今やカーブは希少種…興味深かった中日柳のプロ初完封勝利
ナゴヤドームで行われた10日の中日―ヤクルト戦を地元局とCS放送の中継で解説した。中日2年目のドラ1投手、柳裕也(23=写真)がプロ初完封勝利を挙げた試合である。
好調ヤクルト打線を2安打2四球に抑え、試合はわずか2時間18分で終わった。制球がよく、直球に変化球をうまく織り交ぜ、相手打者に的を絞らせなかった。特に効いたのは、柳が得意とするカーブ。「ドロップ」と称された昔の落差の大きいものに比べたら変化は小さいが、この球があるから140キロそこそこの直球でも打者を詰まらせることができるのだ。
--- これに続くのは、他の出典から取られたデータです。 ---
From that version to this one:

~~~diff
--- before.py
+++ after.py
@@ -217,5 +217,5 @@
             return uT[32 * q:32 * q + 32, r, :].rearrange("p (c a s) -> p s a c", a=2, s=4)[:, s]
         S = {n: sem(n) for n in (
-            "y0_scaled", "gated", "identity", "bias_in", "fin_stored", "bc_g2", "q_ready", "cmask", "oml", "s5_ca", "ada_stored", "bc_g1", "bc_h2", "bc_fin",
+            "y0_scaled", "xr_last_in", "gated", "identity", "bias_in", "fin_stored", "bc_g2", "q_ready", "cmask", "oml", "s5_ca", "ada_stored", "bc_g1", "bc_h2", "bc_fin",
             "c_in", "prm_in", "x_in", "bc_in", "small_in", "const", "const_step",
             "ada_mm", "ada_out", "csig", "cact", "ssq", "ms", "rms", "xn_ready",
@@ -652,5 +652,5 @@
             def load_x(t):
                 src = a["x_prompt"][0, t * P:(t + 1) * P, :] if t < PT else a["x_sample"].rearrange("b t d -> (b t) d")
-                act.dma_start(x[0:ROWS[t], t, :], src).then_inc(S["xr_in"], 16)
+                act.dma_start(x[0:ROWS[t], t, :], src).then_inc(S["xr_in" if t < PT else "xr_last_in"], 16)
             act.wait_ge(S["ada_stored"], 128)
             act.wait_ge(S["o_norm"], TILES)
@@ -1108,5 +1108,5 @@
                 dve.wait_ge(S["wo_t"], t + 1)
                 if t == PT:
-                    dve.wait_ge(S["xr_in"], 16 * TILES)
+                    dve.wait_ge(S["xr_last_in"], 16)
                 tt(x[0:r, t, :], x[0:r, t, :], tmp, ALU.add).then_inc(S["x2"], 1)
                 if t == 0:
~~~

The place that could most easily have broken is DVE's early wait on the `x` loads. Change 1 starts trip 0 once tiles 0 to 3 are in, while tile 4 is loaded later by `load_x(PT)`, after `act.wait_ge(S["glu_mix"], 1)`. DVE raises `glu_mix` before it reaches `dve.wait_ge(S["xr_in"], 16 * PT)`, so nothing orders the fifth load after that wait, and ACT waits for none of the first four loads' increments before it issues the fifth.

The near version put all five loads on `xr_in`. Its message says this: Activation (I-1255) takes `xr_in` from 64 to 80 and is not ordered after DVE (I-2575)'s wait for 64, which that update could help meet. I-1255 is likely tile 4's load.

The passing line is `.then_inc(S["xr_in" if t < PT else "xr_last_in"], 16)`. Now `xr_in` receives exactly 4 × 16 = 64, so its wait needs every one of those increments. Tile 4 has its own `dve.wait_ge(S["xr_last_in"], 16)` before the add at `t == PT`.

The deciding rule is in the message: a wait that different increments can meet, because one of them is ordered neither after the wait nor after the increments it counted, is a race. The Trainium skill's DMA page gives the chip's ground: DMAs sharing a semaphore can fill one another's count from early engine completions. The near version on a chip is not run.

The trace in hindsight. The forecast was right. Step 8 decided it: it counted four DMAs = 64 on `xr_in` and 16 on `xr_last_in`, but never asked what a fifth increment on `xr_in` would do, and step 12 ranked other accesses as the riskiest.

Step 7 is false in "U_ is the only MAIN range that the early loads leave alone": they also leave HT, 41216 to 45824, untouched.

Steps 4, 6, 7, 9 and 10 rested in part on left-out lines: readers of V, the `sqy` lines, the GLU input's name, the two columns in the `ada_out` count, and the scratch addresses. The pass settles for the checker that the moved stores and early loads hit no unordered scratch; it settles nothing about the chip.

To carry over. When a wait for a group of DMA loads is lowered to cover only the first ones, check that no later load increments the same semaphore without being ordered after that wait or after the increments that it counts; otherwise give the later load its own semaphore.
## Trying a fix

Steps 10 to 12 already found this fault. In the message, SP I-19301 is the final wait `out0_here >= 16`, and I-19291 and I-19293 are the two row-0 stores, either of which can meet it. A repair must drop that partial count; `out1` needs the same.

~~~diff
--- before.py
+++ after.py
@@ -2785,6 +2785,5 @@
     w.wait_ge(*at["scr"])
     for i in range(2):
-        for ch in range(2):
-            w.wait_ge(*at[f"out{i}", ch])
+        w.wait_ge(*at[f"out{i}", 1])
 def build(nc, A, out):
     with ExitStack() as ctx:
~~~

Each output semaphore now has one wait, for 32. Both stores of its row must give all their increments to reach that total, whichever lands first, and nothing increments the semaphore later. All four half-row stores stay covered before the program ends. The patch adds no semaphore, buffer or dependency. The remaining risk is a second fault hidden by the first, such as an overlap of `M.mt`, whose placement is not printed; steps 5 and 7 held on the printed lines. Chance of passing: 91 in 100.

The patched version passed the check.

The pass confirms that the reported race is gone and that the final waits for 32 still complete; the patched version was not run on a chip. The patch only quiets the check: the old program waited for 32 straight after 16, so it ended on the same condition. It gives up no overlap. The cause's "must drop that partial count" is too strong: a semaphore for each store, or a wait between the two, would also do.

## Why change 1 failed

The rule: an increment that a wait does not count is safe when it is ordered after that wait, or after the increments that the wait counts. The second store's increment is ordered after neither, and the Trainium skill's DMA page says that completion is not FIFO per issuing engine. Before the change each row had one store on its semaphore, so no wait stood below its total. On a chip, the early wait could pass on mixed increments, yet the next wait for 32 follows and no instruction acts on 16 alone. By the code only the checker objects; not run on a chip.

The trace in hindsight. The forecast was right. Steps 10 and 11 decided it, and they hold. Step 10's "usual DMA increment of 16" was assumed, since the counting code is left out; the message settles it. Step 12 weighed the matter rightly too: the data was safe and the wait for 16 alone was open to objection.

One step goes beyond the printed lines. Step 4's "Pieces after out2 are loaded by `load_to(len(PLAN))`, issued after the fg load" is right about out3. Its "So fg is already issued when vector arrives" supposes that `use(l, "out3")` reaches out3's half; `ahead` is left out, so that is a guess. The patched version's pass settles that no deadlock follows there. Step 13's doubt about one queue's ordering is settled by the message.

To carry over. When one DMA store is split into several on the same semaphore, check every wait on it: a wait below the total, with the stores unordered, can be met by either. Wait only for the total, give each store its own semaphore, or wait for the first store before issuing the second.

以前は変化球の代名詞だったこのカーブ、今はすっかりその使い手が少なくなった。左投手は別として、パッと思い浮かぶのは、柳とソフトバンクの武田翔太(25)、楽天の岸孝之(33)くらいだろうか。代わりに台頭したのがスライダーで、これを投げない投手はいない、というくらい。
理由は明快。スライダーほど投げるのが簡単な変化球はないからだ。ストレートを投げるのと同じ腕の振りで、ちょっと手首の角度を変えてやるだけでいい。カーブより変化が小さいから、制球もしやすい。真っすぐと球速差が少ない分、打ち損じを誘えて球数を減らすのにも効果的。いいことずくめなのだが、もちろん、そういうものには落とし穴もある。